§ **Supplied data**:
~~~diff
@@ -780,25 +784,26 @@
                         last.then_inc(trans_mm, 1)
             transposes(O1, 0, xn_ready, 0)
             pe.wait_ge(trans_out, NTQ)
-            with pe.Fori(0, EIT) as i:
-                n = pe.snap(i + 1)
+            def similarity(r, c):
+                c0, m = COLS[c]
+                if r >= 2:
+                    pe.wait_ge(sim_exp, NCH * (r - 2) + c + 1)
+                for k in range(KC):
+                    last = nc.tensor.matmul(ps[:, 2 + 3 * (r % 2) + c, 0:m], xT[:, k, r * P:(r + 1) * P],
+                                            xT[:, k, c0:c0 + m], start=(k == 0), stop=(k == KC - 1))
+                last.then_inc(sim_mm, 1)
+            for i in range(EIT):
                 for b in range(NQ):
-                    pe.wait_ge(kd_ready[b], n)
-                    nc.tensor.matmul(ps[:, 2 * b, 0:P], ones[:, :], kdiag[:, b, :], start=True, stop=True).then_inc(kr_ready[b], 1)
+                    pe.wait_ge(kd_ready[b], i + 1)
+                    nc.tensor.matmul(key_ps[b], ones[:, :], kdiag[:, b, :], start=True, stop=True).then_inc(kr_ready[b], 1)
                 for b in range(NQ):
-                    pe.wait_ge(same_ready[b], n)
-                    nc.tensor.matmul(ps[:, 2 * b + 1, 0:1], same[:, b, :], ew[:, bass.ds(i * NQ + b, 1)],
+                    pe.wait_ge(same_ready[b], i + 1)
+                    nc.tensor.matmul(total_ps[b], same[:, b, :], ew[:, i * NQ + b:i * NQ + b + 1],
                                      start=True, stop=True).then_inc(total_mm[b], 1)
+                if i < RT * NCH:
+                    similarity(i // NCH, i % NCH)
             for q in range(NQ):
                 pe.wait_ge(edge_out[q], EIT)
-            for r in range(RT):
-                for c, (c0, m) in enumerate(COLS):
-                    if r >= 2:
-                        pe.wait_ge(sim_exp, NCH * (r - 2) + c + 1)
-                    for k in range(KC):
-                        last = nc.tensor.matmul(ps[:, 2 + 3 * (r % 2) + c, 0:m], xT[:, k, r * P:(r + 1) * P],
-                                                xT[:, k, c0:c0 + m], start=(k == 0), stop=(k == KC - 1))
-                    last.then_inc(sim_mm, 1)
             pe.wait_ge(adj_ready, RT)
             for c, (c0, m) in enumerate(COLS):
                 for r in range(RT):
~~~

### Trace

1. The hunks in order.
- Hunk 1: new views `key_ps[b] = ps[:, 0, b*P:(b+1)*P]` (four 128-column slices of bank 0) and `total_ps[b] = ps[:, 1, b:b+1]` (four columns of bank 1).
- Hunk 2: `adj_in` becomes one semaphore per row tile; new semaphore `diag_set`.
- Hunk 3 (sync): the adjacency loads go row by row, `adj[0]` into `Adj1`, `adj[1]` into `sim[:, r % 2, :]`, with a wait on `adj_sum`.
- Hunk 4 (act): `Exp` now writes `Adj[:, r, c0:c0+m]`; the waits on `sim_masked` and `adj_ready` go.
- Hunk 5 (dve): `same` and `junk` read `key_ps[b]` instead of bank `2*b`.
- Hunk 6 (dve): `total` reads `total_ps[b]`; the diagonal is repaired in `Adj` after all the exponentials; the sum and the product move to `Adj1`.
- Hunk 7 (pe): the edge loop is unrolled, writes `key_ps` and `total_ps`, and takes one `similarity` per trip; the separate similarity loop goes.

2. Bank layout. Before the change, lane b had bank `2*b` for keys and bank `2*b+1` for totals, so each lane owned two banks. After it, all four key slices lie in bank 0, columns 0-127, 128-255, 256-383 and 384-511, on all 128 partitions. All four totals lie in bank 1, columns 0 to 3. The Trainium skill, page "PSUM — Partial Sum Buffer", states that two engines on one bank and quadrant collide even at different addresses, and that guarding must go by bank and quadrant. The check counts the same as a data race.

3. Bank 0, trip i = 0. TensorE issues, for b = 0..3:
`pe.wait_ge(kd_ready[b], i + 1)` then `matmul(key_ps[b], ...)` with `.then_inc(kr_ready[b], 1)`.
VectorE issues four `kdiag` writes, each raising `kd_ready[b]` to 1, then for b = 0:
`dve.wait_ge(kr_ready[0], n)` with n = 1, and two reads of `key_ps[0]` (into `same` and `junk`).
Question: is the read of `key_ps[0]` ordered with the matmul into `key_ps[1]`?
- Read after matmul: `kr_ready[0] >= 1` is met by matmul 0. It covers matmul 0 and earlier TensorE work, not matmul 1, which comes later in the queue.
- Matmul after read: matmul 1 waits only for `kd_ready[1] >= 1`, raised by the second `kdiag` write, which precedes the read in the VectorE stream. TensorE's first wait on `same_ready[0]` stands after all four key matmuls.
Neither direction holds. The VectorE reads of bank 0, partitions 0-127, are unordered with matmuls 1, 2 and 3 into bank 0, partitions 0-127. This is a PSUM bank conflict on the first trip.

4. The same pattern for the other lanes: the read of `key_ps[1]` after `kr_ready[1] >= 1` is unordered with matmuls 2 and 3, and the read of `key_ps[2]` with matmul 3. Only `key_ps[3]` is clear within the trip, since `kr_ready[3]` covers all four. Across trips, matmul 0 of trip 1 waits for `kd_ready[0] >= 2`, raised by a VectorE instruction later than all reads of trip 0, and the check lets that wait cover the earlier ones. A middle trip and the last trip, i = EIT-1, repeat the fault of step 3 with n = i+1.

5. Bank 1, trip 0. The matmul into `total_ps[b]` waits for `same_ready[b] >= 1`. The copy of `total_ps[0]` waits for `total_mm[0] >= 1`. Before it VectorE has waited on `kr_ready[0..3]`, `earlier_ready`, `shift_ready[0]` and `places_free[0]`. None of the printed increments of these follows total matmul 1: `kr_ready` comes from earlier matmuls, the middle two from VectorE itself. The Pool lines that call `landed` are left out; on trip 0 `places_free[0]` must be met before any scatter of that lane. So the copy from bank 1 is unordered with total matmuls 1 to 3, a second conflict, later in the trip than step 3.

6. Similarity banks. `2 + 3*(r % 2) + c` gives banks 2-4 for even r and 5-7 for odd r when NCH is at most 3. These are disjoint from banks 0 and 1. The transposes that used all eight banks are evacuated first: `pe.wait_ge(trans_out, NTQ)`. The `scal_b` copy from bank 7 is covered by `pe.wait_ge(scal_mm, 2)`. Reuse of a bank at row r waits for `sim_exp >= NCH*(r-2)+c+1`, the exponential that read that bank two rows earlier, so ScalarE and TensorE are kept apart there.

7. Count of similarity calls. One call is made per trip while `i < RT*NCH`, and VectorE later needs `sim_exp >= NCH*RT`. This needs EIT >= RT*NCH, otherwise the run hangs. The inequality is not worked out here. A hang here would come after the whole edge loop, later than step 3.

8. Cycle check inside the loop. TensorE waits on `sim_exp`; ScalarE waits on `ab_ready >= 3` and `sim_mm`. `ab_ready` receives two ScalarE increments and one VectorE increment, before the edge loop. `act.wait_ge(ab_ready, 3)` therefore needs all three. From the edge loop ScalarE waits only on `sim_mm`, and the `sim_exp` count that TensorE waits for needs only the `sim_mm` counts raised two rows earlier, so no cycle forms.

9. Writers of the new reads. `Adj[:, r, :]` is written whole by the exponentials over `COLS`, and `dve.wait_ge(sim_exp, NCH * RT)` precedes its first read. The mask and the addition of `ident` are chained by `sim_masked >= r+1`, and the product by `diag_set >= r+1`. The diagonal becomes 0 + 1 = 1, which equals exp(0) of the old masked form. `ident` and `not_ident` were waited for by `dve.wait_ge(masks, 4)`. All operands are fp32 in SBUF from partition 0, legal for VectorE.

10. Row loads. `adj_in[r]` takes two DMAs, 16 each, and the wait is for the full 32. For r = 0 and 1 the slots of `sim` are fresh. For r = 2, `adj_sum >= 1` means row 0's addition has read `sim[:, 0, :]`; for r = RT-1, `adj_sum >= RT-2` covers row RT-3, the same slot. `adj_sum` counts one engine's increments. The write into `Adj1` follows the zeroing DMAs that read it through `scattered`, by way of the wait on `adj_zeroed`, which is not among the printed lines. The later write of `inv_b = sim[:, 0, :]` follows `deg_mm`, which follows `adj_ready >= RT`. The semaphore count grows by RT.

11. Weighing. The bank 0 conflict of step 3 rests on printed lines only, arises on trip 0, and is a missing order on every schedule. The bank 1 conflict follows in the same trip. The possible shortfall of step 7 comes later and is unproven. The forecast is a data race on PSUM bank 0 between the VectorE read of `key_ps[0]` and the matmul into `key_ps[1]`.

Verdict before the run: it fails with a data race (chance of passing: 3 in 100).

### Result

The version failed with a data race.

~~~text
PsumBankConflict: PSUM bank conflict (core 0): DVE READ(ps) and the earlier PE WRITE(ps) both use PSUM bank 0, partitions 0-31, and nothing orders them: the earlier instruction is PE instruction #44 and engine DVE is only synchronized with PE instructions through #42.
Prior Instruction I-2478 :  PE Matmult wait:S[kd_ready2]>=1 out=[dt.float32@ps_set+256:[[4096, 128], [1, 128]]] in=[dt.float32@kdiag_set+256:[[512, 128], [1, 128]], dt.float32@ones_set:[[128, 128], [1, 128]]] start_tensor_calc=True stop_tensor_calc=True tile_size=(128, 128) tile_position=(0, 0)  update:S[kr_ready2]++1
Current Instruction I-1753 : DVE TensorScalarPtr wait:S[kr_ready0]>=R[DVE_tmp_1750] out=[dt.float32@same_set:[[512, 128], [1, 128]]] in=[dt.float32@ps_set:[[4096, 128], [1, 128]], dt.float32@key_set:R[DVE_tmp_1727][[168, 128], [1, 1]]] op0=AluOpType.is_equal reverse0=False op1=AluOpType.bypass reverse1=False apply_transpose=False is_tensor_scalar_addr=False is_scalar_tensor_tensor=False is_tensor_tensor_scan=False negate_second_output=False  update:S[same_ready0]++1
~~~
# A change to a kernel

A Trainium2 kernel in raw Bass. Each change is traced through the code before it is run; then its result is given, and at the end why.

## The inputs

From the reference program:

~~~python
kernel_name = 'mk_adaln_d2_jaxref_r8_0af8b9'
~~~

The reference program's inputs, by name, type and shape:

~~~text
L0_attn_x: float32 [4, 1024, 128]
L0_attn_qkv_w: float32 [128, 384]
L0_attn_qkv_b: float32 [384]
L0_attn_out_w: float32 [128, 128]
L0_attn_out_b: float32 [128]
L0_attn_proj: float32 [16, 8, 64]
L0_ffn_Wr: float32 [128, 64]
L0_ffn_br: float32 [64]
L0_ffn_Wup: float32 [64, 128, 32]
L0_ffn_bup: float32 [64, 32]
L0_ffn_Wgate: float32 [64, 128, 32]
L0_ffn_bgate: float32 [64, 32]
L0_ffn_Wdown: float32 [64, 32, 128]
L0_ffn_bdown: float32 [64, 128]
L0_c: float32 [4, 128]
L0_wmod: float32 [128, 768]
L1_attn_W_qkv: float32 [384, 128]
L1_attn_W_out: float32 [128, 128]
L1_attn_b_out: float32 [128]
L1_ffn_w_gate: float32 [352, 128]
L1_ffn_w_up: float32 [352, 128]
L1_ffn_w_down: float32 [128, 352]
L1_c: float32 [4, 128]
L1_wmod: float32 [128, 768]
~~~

§ **Instructions for the task**:
Please output exactly the lines between the one holding "the diagonal is" and the one holding "- Hunk 7 (pe): the" in the records above, inclusive, and nothing more.

§ **Answer for this exercise**:
- Hunk 6 (dve): `total` reads `total_ps[b]`; the diagonal is repaired in `Adj` after all the exponentials; the sum and the product move to `Adj1`.
- Hunk 7 (pe): the edge loop is unrolled, writes `key_ps` and `total_ps`, and takes one `similarity` per trip; the separate similarity loop goes.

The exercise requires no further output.